2. Control of detection bias: will be assigned when the study reports to have been double‐blinded or triple‐blinded, such that (1) patients, (2) caregivers, and (3) investigators assessing outcome were all kept unaware of the treatment assignment.

3. Control of attrition bias: will be assigned when the report states that all patients entered in the trial and assigned treatment were included in the analysis, that any withdrawals from the trial had been listed, and the results analysed by the original treatment assignment (intention‐to‐treat analysis).

4. Control of performance bias: will be assigned when the study reports that both groups were treated equally apart from the experimental treatment (statins).

Data synthesis

Data synthesis and analyses will be done using the Cochrane Review Manager software. Quantitative analyses of outcomes will be based on intention‐to‐treat results. Relative risk ratio (RR) and a random effects model will be used to combine outcomes across trials. Test for heterogeneity of treatment effect between the trials will be made using a standard chi‐square statistic. The weighting factor for each study is the inverse of the within‐study variance plus a between‐study variance component. Thus, all pooled estimates are DerSimonian‐Laird type random effects estimators. Absolute risk reduction (ARR) = risk difference x 100 and numbers needed to treat.(NNT) = 1/risk difference will be calculated for total cardiovascular events only. The estimate with the 95% confidence intervals (CI) will be the best estimate of the mean benefit and the range of that benefit in populations with different baseline risks.
Data for the change in blood pressure and lipid levels will be combined using a weighted mean difference method. This combines a weight based on the number of individuals in the trial and the within study variance. If the trial does not report the within study variance for decrease in blood pressure, the standard deviation will be imputed from the average standard deviation from the other trials.

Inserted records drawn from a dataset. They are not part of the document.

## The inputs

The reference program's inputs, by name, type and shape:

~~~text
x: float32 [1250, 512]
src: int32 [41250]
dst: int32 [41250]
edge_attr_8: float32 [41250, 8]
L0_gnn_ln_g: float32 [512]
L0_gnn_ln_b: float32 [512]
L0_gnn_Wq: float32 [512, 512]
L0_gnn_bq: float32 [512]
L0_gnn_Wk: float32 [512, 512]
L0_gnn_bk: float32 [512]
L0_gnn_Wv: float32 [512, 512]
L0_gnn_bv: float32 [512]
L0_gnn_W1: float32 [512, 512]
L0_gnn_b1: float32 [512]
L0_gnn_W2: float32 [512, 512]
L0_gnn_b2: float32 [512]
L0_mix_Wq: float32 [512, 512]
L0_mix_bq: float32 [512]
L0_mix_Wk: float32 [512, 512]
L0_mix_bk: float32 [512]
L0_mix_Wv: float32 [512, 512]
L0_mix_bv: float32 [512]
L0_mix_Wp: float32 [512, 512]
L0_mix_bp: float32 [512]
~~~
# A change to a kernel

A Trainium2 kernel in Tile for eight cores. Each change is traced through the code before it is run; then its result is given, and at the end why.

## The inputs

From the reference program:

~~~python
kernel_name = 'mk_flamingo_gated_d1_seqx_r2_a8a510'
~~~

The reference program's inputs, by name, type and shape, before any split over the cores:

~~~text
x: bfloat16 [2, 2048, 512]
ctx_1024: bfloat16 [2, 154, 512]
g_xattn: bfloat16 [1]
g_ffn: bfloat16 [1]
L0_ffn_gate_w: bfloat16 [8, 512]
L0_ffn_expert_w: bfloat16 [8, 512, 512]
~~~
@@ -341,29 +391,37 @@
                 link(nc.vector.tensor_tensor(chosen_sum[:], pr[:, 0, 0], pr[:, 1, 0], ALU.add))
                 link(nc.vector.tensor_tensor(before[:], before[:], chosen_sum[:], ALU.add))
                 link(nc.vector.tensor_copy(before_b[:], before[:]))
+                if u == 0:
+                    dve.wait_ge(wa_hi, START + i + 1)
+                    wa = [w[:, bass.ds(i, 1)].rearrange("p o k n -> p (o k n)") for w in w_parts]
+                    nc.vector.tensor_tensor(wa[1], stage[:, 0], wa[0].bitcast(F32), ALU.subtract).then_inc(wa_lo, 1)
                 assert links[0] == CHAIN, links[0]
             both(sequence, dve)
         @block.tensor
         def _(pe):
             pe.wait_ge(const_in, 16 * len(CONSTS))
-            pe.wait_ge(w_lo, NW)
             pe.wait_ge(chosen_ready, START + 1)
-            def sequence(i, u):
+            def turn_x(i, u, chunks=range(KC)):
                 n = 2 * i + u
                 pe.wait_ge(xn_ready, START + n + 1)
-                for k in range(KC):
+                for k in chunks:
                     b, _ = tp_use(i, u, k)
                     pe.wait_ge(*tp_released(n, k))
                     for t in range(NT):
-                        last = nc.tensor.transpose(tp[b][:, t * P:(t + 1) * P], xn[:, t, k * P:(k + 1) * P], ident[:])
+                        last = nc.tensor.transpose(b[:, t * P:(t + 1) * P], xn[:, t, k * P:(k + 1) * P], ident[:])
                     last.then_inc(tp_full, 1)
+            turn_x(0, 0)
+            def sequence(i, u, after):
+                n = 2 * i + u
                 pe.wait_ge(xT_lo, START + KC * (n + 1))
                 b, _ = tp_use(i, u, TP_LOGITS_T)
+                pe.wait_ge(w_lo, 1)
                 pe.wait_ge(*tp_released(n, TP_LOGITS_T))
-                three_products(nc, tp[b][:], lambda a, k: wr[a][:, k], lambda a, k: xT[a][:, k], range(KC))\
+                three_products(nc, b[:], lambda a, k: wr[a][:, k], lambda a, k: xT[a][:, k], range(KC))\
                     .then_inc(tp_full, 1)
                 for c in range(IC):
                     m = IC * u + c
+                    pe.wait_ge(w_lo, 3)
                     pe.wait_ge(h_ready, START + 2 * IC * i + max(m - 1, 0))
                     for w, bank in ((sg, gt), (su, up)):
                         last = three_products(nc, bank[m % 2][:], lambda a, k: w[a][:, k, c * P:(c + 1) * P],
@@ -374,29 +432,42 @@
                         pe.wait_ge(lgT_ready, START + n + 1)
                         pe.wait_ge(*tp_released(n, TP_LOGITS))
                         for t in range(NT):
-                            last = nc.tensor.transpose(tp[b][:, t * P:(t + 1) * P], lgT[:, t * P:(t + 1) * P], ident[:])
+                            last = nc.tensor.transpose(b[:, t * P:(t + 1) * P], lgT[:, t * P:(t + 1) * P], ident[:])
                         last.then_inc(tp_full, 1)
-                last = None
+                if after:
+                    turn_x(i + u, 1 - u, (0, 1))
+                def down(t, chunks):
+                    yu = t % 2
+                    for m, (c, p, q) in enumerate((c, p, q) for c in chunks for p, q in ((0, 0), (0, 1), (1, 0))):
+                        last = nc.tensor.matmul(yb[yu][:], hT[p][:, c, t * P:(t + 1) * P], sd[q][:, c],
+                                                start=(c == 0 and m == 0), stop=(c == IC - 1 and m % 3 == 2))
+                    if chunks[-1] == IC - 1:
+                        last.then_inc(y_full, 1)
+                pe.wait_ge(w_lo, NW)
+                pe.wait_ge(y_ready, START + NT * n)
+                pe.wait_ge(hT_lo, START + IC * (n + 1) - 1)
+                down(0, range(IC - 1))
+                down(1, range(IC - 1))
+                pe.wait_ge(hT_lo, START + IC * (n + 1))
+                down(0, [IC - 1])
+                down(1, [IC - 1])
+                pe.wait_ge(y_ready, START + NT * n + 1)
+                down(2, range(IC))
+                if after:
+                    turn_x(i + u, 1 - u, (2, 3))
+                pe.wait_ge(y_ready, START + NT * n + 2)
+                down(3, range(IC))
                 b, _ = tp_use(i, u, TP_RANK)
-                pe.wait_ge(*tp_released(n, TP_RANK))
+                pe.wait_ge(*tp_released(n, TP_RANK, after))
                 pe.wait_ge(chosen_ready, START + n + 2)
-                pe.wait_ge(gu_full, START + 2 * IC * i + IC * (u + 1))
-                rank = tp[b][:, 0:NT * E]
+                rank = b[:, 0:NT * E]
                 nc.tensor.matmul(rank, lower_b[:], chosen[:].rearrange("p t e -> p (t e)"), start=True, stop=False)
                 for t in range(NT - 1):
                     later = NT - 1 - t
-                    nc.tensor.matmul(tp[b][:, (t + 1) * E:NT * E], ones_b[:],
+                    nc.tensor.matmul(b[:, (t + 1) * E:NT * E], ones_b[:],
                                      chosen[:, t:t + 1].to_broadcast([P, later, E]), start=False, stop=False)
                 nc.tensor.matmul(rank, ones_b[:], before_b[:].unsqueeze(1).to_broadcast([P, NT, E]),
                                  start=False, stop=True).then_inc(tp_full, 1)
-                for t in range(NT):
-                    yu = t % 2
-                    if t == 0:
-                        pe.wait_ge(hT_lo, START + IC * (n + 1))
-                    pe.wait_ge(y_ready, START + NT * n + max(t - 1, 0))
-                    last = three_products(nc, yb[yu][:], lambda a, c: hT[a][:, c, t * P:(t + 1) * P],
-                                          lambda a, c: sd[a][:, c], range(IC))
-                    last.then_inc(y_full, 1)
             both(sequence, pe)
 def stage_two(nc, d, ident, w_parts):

This imputation is a limitation and to overcome this limitation, the 99% confidence interval will be reported instead of the standard 95% confidence interval reported for all other data.

Subgroup analysis and investigation of heterogeneity

We plan to perform subgroup analyses to test the effect of statins in hypertensive patients:
‐ older versus younger than 70 years
‐ male versus female
‐ with versus without manifestations of coronary heart disease
‐ with versus without elevated cholesterol
‐ with versusd without additional atherosclerosis risk factors

Sensitivity analysis

We will perform sensitivity analyses in order to explore the influence of the following factors on effect size:
‐ Repeating the analysis excluding unpublished studies (if there were any)
‐ Repeating the analysis taking into account individual components of study quality such as: allocation concealment, blinding and losses to follow‐up
‐ Repeating the analysis excluding any very long or large studies to establish how much they dominate the results.

The robustness of the results will also be tested by repeating the analysis using different measures of effects size (odds ratio) and different statistic models (random effects models).
If sufficient RCTs are identified, an attempt will be made to examine for publication bias using a funnel plot.